Все мы? Вы так думаете?

Для меня это время не вертикально. И все идеологические вертикали уже отработаны. Мы недавно говорили с Мишей Ратгаузом, в том числе и о войне с Украиной. Что люди из России, которые сейчас едут на войну, они жертвы вертикальных интересов. Их не деньги интересуют и даже не пострелять. У них есть патриотизм, и понятно, что это вертикаль их ведет, уничтожает и разрушает. Если бы они были нормальными мещанами, которые думали бы о том, как цветочки полить дома, как детей накормить, и идеи про родину, победу, русское не залетали бы им в голову, то на фиг бы они туда пошли.

Но они в моде, такие идеи.

Они идеологически создаются по каким-то старым концептам. Они очень похожи, например, на «Тараса Бульбу», если эту историю разобрать как реальную, когда идеологическое выше человеческого, теплого, телесного. И сегодня идеологическое выше всего, потому что — я читаю своих френдов в «Фейсбуке» и думаю: боже мой, нас Путин всех так объединил! Не будет Путина — мы друг другу выцарапаем глаза.

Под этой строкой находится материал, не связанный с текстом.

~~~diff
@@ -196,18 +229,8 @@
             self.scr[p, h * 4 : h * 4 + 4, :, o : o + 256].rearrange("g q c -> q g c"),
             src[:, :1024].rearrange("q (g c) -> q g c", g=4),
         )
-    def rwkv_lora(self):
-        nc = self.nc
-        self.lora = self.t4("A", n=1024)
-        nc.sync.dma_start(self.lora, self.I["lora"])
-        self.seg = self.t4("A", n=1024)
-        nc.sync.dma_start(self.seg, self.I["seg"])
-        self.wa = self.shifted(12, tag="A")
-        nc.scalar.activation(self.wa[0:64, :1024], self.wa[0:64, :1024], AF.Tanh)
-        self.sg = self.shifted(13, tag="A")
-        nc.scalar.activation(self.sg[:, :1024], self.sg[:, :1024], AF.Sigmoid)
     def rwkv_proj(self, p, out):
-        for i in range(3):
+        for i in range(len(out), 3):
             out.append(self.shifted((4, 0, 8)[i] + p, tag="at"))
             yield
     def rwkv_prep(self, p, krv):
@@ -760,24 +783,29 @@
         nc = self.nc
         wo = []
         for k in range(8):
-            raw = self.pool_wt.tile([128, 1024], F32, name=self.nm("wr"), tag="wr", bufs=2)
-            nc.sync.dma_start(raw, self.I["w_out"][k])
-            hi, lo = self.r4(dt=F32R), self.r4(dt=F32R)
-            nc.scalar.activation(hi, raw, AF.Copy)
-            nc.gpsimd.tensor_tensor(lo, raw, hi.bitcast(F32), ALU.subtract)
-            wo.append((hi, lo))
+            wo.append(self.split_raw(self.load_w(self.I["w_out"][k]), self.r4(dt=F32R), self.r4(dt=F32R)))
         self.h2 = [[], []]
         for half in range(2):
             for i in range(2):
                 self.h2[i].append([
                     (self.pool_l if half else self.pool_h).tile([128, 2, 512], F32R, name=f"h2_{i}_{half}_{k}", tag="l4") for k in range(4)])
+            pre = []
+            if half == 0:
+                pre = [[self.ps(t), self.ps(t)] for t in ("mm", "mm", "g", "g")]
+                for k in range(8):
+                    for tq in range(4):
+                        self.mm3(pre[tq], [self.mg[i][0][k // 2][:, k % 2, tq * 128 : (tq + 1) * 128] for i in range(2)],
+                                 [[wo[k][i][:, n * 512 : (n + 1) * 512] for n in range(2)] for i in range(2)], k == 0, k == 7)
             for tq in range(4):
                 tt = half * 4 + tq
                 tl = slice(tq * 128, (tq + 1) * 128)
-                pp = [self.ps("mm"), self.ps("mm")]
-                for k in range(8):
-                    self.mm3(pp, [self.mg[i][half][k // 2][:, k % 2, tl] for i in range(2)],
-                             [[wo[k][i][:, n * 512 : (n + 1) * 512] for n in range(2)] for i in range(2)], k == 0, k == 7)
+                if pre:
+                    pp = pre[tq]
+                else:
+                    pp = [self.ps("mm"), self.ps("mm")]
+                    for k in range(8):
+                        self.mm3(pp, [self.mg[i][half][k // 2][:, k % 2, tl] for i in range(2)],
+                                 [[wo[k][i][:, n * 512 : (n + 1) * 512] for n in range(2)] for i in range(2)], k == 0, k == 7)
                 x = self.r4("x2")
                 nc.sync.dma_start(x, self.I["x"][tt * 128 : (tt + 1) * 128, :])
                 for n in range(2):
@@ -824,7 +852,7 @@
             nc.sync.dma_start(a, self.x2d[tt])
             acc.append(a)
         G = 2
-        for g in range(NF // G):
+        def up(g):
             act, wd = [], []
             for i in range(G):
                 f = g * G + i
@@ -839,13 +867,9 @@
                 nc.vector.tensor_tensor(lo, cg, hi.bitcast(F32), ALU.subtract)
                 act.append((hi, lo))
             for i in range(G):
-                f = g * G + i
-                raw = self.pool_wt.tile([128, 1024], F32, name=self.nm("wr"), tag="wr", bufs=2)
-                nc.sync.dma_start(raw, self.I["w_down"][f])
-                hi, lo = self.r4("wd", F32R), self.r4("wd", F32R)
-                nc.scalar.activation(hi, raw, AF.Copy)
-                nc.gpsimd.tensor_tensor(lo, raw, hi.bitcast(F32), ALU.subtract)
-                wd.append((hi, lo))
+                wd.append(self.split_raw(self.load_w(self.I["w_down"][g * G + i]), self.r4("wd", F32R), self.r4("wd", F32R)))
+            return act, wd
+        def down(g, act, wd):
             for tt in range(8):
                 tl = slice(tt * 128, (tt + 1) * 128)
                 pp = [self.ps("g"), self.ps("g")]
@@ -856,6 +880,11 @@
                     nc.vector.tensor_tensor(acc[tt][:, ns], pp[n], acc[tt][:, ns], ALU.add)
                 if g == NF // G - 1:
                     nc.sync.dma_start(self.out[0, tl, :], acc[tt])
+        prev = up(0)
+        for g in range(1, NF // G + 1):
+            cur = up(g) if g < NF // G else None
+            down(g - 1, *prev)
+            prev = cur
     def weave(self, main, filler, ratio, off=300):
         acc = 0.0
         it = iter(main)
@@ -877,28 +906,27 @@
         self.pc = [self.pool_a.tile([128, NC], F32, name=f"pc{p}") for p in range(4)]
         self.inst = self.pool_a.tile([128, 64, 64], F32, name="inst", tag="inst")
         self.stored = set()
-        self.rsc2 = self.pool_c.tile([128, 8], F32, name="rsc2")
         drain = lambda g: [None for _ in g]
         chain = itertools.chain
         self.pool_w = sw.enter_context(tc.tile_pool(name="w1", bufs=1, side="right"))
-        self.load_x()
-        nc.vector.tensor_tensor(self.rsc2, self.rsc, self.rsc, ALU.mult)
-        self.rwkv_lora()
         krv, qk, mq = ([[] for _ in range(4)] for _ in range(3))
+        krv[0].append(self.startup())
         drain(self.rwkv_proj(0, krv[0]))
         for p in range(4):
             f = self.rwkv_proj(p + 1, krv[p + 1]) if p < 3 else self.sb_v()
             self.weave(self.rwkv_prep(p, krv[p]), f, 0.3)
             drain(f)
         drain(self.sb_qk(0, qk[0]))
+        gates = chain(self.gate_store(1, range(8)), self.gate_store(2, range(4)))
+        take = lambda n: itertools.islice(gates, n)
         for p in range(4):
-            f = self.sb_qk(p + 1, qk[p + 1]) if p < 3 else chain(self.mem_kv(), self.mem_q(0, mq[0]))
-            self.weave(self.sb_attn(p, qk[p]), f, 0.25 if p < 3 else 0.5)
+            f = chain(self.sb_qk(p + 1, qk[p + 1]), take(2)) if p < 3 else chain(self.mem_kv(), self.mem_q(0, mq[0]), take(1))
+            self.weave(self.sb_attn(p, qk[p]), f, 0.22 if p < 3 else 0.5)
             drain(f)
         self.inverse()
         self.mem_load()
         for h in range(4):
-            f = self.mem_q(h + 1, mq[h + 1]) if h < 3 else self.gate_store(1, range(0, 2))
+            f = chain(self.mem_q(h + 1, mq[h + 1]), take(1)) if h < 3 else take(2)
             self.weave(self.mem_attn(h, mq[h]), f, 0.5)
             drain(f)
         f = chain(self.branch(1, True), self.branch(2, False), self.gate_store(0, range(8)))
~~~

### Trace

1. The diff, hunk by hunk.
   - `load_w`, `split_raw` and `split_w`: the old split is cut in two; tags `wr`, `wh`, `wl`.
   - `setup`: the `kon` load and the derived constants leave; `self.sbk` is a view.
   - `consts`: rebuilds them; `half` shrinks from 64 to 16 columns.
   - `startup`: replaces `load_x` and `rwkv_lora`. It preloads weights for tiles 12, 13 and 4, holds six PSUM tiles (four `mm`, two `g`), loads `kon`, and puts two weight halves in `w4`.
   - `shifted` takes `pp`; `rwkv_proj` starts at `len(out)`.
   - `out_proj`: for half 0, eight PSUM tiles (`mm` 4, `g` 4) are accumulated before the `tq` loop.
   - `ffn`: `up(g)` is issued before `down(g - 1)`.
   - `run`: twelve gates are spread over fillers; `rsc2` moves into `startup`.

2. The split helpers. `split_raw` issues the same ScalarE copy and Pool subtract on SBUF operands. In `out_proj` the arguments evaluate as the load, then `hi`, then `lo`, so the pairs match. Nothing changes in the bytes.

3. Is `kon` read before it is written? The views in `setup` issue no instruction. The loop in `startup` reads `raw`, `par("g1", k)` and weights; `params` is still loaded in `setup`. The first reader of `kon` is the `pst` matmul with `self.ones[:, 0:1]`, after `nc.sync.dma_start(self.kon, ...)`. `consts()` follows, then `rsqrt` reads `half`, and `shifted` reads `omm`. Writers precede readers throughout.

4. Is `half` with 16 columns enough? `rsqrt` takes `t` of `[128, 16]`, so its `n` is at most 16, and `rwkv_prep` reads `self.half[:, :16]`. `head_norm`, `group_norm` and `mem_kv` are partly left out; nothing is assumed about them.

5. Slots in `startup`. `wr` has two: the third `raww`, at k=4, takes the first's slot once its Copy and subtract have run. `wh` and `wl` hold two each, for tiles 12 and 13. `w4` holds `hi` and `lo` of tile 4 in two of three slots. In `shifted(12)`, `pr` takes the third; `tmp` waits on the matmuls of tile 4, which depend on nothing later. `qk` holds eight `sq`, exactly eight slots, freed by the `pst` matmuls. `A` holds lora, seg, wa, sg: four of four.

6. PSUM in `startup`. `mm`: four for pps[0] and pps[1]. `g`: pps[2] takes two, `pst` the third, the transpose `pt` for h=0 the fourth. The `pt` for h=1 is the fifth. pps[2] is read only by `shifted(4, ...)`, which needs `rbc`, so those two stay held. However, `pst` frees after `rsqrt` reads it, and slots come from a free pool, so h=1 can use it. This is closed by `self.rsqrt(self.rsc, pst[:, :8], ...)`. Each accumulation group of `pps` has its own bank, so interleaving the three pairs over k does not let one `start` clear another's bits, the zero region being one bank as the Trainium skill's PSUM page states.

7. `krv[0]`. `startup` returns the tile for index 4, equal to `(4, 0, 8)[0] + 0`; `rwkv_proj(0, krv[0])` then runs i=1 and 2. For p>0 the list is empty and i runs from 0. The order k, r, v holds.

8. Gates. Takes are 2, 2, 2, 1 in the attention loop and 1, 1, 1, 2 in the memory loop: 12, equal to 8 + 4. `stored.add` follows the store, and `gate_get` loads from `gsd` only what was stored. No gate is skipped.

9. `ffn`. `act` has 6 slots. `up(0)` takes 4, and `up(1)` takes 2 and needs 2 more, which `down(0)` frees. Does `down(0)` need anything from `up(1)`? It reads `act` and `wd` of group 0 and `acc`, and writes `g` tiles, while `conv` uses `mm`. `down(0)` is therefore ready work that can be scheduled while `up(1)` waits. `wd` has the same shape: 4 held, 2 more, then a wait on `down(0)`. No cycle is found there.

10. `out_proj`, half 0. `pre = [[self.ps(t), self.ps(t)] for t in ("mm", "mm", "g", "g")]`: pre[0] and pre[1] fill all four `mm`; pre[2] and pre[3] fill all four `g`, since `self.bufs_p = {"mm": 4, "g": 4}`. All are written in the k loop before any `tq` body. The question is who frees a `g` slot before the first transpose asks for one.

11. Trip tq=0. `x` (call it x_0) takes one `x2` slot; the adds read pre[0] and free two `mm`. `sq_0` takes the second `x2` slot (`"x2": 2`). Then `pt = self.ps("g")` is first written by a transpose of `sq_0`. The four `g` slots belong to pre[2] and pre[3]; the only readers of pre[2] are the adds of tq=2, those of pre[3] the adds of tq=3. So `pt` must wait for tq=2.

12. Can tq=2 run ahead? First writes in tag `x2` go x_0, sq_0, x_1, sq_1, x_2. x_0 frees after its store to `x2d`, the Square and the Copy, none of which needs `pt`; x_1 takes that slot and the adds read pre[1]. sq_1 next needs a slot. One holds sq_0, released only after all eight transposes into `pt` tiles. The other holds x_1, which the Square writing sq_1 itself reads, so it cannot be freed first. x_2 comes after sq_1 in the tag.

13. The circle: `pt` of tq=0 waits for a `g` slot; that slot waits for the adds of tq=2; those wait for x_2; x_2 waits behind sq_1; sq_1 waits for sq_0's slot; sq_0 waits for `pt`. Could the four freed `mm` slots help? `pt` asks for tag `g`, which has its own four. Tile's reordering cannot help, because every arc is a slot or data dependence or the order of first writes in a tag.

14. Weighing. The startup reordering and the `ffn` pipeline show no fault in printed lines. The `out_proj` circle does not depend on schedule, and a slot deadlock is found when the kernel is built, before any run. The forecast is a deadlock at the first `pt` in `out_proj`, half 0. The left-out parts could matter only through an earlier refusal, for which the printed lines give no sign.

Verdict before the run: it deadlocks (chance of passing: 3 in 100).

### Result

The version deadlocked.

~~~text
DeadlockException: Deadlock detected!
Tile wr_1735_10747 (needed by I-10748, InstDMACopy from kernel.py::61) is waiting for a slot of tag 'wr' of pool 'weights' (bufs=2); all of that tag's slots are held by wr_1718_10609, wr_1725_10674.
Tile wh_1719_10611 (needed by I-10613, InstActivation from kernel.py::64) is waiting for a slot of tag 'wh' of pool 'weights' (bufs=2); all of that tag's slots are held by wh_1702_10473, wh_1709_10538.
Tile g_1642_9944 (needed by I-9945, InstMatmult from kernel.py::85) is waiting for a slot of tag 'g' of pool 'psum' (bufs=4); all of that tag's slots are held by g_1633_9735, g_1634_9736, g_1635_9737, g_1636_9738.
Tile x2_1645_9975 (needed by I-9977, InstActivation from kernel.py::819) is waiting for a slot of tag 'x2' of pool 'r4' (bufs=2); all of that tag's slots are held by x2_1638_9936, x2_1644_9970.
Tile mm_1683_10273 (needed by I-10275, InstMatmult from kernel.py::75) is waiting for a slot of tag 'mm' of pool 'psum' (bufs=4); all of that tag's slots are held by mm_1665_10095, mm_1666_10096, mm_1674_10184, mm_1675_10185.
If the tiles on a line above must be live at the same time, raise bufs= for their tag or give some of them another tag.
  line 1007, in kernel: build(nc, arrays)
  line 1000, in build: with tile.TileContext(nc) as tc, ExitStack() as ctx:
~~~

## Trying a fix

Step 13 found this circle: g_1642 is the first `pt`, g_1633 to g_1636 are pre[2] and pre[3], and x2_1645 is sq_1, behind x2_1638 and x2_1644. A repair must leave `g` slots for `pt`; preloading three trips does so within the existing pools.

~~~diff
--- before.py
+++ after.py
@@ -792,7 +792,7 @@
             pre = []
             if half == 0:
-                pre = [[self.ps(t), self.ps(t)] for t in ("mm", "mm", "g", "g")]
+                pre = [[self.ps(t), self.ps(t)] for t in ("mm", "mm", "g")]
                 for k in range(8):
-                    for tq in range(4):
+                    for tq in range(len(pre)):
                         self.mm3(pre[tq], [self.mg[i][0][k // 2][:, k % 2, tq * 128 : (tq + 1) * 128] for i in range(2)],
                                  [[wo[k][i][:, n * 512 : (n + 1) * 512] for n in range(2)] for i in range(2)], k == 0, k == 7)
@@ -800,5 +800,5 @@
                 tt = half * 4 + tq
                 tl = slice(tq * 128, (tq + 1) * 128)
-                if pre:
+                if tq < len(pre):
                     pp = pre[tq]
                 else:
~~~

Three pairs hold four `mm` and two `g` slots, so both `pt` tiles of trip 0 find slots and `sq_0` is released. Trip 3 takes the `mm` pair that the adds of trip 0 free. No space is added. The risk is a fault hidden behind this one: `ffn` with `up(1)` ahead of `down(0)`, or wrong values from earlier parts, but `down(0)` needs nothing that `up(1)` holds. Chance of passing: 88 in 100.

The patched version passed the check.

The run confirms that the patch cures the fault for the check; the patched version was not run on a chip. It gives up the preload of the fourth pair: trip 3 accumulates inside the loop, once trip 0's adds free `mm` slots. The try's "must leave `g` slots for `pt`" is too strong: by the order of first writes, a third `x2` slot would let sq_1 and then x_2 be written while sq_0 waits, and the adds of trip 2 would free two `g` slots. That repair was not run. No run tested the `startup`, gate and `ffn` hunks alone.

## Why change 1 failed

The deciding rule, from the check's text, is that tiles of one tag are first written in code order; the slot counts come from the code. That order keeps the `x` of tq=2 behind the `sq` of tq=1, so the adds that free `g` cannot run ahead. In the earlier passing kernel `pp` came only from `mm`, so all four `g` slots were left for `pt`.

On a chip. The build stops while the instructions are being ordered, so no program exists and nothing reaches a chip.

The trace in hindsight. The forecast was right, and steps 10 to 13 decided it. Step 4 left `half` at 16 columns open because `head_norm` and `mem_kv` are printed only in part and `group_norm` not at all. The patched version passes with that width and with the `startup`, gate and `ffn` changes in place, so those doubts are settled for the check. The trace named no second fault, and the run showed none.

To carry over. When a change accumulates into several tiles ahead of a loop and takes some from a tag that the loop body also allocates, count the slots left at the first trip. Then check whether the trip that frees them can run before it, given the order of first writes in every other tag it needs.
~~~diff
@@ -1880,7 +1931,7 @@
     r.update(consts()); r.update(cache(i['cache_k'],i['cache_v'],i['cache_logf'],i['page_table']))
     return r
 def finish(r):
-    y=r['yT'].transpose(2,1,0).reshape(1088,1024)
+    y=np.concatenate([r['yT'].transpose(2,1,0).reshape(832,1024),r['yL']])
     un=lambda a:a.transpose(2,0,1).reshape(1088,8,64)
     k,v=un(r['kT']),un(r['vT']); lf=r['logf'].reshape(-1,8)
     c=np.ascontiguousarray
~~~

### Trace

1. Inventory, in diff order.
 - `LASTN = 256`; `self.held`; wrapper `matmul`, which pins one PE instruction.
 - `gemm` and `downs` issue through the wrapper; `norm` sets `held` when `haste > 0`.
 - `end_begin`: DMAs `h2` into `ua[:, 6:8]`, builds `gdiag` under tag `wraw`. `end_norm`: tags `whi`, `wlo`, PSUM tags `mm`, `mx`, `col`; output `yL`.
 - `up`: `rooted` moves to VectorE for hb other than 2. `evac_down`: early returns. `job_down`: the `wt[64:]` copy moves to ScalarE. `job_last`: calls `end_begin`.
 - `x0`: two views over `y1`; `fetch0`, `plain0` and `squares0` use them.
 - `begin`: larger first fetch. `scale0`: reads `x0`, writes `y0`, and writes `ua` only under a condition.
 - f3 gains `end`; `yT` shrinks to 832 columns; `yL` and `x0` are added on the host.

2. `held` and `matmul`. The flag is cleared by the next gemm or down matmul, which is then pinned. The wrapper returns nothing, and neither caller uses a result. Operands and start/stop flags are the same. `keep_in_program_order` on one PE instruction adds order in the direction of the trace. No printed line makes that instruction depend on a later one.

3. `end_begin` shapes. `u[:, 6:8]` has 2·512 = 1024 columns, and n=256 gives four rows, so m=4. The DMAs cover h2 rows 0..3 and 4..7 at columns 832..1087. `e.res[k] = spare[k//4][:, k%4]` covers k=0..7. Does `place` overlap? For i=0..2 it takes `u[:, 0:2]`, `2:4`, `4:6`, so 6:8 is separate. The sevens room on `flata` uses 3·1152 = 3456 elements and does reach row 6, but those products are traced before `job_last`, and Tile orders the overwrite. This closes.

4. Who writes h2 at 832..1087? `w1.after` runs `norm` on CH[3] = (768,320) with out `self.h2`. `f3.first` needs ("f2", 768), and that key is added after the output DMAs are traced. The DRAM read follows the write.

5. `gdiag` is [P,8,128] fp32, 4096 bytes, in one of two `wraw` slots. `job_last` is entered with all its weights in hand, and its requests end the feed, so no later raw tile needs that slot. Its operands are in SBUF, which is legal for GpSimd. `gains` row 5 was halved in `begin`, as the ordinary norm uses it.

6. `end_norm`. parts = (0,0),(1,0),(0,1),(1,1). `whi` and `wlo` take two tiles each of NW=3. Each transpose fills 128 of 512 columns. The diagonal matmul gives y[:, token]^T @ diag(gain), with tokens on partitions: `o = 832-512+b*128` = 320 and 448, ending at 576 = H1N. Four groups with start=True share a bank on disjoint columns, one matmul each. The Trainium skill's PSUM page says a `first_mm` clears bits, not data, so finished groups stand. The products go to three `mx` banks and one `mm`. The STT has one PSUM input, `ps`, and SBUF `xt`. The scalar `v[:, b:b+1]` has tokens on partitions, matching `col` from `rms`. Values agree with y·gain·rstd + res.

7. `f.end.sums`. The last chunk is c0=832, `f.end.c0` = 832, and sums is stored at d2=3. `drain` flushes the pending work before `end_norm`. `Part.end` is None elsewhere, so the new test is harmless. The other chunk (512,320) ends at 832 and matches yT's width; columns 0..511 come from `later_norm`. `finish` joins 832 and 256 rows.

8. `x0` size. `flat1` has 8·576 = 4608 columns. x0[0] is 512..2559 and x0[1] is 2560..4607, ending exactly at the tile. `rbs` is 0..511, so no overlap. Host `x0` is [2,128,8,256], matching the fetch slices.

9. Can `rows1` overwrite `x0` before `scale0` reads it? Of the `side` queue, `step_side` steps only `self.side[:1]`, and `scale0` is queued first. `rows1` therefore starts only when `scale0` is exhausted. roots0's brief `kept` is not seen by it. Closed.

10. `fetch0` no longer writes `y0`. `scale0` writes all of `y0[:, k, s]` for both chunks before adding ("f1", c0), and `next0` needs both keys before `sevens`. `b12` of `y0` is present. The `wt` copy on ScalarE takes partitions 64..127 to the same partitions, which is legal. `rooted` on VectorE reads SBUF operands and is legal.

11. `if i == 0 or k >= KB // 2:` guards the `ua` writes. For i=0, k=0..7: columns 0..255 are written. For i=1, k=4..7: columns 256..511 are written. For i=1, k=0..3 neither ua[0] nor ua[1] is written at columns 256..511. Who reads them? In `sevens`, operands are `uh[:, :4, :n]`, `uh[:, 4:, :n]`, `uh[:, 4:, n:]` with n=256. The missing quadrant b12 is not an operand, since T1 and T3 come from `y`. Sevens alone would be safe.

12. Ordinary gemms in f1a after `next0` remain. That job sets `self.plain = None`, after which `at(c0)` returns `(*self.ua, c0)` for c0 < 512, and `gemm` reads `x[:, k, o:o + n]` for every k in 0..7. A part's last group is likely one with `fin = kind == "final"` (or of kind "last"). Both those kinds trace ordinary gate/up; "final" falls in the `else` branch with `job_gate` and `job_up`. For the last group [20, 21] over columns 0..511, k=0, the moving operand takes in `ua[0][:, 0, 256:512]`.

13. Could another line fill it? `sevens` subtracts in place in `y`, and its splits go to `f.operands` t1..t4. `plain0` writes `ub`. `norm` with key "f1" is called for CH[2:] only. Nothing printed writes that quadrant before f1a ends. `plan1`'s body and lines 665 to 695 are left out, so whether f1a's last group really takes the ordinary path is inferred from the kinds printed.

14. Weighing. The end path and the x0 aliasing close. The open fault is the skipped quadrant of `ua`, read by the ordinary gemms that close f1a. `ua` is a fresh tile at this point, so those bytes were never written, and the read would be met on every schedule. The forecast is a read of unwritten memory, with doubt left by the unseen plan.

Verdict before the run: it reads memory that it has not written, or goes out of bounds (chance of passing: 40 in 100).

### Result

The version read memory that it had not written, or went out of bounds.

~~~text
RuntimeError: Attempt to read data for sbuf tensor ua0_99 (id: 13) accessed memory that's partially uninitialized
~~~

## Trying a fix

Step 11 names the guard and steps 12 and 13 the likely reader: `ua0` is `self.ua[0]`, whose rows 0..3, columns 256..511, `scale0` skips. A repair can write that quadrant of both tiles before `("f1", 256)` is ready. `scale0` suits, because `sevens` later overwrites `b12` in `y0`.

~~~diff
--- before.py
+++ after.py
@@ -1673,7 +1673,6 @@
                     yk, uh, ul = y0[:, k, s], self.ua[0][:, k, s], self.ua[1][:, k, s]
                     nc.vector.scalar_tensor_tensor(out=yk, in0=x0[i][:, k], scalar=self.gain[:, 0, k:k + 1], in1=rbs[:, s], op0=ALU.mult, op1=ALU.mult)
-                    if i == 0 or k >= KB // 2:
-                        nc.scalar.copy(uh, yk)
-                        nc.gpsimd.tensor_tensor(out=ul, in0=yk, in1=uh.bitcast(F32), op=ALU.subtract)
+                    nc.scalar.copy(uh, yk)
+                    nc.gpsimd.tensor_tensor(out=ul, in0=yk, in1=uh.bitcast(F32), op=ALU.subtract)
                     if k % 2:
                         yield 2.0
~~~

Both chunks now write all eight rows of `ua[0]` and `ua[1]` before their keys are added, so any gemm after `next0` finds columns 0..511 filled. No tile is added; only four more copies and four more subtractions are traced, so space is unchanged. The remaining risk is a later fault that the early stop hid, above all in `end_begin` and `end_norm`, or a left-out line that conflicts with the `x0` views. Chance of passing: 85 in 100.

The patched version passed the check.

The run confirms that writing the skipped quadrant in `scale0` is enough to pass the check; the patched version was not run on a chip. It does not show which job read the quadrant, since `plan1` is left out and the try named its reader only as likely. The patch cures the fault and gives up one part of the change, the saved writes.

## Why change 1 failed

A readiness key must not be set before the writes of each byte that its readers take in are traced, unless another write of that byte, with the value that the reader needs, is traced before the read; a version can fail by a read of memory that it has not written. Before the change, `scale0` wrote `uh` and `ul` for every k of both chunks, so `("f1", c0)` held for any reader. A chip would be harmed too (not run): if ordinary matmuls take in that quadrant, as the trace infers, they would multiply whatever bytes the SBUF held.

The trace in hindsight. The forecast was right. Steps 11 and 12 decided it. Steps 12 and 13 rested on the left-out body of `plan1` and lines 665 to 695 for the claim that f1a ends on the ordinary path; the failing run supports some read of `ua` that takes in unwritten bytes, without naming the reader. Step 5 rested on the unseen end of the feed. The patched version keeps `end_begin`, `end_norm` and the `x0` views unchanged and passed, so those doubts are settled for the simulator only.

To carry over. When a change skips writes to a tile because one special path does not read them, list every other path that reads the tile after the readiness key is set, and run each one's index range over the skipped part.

Сейчас мы выцарапываем глаза тем,кто любит Путина, мы всей массой — на их массу, а когда он нас покинет по какому-нибудь поводу…

А как же вы говорите, что мир горизонтален, если все это безусловно идеологические истории?

Я думаю, что сам мир горизонтален. И есть эпохи, в которых вертикаль и горизонталь сосуществуют очень гармонично. Но в нашей эпохе преобладает горизонталь, а идеология, которая насажена, — она из другого времени. Видимо, в каждую эпоху это бывает. В свое время я видела выставку в Третьяковке, провинциальные иконы. Семнадцатый — начало восемнадцатого века, Малороссия, Белоруссия, иконы из деревень. Там такие жиды были на этих иконах! Портреты евреев этого села. Вот на Троице — какой-нибудь башмачник Изя. И Мария тоже мать какого-то большого бедного еврейского семейства. И чтобы все верили — если в ад надо спуститься, то там дверца есть, ее можно открыть и туда спуститься. Это реальное зрение. Идеальный мир спустился на горизонталь, стал абсолютно реальным миром. Я думаю, что на русском языке уж точно нет никакой работы, которая отмечала бы эти лакуны, когда жизнь сваливается из идеального в реальное. В России это была эпоха с 1860-х до революции, где идеальное свалилось вниз, все эти революционеры и бомбисты — это же тоже было под покрывалом идеального, но это была абсолютно страшная реальная жизнь. Очень страшная. Я вообще очень долго интересовалась бомбистами, я была бомбисткой по идеологии до 30 лет. Поэтому читала кучу их воспоминаний. Больше всего мне запомнилось, что, когда все эти идейные люди попали на каторгу, то для них была страшна не каторга сама по себе. Выяснилось, что они совершенно не в состоянии выдержать друг друга, вообще общаться. Они мочились в кастрюли со щами своих коллег, с которыми раньше подрывали какого-то губернатора, бритвы клали в еду.

Агрессию надо куда-то девать.

Совершенно не способны были вот к такой реальной простой жизни. При том что история предлагала им эту простую жизнь. В виде окровавленного мяса — когда они взрывали кого-то, там же были совершенно реальные, неидеальные итоги, да? Которые они могли фиксировать, видеть. Меня интересовало, почему так много девочек-евреек из хороших семей пошло в бомбисты. Не из бедных — там бы можно было понять такую социальную активность, а из хороших богатых семей. Выяснилось, что практически у всех у них была склонность к суициду. А так как они все были верующие и нельзя было кончать жизнь самоубийством, то, убивая других, они, в принципе, кончали жизнь самоубийством. Одну девочку не взяли на серьезную акцию, где она бы погибла, и она покончила с собой. И кто-то из бомбистов сказал: «Если бы она могла убивать, она могла бы еще жить». Очень любопытно, как складываются эти эпохи.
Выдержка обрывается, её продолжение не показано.